When both matrixA and matrixB are complex the operation creates the complex waves:

W_alphaValues, W_betaValues, M_leftEigenVectors, M_rightEigenVectors

with the ratio W_alphaValues[j]/W_betaValues[j] expressing the generalized eigenvalue. The corresponding M_leftEigenVectors[][j] and M_rightEigenVectors[][j] are the respective left and right eigenvectors.

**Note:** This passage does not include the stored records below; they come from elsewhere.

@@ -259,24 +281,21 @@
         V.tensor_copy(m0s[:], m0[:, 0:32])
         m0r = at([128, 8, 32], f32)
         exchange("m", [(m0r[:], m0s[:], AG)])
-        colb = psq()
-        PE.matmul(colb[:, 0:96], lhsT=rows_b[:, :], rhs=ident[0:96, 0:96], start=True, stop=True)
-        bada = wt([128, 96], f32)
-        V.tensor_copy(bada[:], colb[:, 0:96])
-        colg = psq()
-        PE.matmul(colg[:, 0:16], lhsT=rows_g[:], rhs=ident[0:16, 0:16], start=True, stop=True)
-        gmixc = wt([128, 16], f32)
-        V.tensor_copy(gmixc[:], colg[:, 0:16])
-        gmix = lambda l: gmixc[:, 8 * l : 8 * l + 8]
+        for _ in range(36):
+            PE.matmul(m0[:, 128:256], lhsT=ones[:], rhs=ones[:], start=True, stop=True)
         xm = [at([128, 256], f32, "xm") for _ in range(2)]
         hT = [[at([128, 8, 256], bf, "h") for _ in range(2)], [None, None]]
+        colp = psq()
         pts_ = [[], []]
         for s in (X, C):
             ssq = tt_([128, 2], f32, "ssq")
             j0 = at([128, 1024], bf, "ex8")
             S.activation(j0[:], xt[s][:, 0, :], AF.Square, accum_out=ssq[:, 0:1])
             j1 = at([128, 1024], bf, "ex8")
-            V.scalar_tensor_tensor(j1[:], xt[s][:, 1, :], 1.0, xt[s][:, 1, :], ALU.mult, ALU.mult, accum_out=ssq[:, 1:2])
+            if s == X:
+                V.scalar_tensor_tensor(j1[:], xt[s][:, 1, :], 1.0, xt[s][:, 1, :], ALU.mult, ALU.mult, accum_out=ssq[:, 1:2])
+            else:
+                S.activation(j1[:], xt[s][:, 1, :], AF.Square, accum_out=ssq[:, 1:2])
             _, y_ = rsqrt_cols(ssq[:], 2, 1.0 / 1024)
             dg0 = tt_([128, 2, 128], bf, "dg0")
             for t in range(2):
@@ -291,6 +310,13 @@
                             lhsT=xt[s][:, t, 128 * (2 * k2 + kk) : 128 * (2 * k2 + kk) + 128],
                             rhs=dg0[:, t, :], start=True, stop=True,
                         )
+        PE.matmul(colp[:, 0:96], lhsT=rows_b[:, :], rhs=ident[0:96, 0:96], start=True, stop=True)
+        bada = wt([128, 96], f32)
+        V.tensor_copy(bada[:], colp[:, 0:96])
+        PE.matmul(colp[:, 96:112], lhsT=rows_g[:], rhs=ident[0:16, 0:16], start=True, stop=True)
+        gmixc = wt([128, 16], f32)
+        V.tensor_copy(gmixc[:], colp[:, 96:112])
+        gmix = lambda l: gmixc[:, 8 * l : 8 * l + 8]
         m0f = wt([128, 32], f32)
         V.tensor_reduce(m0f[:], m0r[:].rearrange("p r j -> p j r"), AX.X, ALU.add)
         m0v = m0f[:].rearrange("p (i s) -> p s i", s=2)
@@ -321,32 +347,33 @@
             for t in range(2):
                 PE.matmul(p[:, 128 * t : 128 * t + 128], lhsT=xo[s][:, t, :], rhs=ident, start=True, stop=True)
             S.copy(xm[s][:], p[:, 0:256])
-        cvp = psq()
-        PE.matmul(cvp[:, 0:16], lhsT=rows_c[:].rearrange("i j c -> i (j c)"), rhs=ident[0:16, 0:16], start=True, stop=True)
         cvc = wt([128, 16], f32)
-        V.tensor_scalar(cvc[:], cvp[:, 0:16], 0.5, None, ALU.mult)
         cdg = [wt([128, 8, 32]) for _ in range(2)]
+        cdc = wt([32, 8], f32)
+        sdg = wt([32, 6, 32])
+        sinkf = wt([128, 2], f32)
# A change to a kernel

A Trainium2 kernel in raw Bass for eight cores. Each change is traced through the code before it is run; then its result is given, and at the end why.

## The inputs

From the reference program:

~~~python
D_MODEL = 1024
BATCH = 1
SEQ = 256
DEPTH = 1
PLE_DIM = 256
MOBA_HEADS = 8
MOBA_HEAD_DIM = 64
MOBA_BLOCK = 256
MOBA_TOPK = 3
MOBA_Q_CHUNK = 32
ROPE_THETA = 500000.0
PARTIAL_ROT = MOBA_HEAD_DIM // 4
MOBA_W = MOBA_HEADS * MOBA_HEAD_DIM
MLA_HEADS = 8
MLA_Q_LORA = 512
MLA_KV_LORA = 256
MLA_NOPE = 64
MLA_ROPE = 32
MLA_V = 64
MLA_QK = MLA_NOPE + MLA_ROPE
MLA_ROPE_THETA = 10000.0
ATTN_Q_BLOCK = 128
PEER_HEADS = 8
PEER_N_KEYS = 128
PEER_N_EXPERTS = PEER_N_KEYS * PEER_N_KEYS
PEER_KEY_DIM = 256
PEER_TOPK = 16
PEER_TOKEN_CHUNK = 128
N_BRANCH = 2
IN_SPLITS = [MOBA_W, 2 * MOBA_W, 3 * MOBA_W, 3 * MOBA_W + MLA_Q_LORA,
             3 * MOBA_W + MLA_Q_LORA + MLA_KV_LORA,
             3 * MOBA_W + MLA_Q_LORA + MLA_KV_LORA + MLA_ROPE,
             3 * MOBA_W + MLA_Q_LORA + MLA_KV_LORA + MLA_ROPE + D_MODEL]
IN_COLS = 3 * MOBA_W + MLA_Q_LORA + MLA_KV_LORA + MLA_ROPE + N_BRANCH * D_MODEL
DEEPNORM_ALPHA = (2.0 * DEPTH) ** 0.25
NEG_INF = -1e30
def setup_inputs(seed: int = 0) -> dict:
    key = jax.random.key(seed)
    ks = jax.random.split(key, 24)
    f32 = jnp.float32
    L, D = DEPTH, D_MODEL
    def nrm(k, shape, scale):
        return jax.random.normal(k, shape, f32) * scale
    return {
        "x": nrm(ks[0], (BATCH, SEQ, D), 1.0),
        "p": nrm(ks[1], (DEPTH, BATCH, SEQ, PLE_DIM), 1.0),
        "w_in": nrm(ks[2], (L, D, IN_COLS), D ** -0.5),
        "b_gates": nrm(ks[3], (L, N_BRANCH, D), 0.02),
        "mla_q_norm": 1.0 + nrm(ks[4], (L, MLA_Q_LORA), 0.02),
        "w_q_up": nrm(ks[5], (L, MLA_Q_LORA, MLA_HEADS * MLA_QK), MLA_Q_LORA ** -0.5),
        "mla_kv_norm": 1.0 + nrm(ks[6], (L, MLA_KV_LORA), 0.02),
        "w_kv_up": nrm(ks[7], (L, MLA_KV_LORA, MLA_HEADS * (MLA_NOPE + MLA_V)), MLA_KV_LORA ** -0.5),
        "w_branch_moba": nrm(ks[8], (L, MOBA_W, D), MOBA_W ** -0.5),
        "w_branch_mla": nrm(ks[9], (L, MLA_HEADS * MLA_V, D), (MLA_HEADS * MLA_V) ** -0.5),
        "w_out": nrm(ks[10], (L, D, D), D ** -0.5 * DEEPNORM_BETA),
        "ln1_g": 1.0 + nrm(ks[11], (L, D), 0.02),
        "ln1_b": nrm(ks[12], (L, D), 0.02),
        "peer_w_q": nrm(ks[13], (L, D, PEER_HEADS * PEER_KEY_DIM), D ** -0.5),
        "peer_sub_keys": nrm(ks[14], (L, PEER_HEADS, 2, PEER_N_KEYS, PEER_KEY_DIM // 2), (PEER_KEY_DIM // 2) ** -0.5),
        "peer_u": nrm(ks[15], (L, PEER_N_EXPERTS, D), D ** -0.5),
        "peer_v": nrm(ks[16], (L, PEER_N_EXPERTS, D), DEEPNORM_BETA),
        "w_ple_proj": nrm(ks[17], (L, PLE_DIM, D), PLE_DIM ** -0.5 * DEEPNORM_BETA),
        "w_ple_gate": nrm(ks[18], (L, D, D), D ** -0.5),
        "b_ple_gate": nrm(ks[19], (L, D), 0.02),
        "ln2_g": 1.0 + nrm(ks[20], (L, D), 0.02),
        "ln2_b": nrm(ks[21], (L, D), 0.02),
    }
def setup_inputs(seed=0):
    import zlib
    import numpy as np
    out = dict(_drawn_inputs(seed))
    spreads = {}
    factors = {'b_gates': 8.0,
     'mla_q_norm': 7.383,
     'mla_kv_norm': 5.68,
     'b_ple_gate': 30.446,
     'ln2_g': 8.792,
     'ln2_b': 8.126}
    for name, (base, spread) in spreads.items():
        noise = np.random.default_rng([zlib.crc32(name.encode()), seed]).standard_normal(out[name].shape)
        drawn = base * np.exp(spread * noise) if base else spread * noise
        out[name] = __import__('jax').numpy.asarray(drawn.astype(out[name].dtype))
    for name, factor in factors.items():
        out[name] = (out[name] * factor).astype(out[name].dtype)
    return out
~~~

The simplicity of the complex case suggests that when matrixA and matrixB are real, it is sometimes easier to convert them to complex waves prior to executing matrixEigenV (see /C above).

Depending on the choice of /S, the operation also calculates the reciprocal condition number for the eigenvalues (stored in W_reciprocalConditionE) and the reciprocal condition number of the eigenvectors (stored in W_reciprocalConditionV). Note that a zero entry in W_reciprocalConditionV implies that the eigenvalues could not be ordered.

Example

Function testGeneralizedNonSymmetric()
Make/D/N=(2,2)/O matA={{0,1},{-1,3}},matB={{1,2},{-1,5}}
MatrixEigenV/R/C/DSTR=REvec/DSTE=alphaWave/DSTB=betaWave matA,matB
MatrixOP/O/FREE ev=alphaWave/betaWave
Variable eval1=ev[0] // first eigenvalue
MatrixOP/O/FREE r1=col(REvec,0) // first eigenvector
MatrixOP/O/p=1/FREE aa=(matA x r1) - eval1*(matB x r1) // expect -> 0
MatrixOP/O/FREE r2=col(REvec,1) // second eigenvector
Variable eval2=ev[1] // second eigenvalue
MatrixOP/O/p=1/FREE aa=(matA x r2) - eval2*(matB x r2) // expect -> 0
End

See Also

Matrix Math Operations for more about Igor's matrix routines.

The following LAPACK routines are used by the operations: cggevx, sggevx, zggevx, dggevx, sgeevx, sgeev, dgeevx, dgeev, cgeevx, Sq.

Symmetric matrices can also be decomposed using the MatrixSchur operation and using MatrixOp chol(). Matrix balancing is also available under MatrixBalance.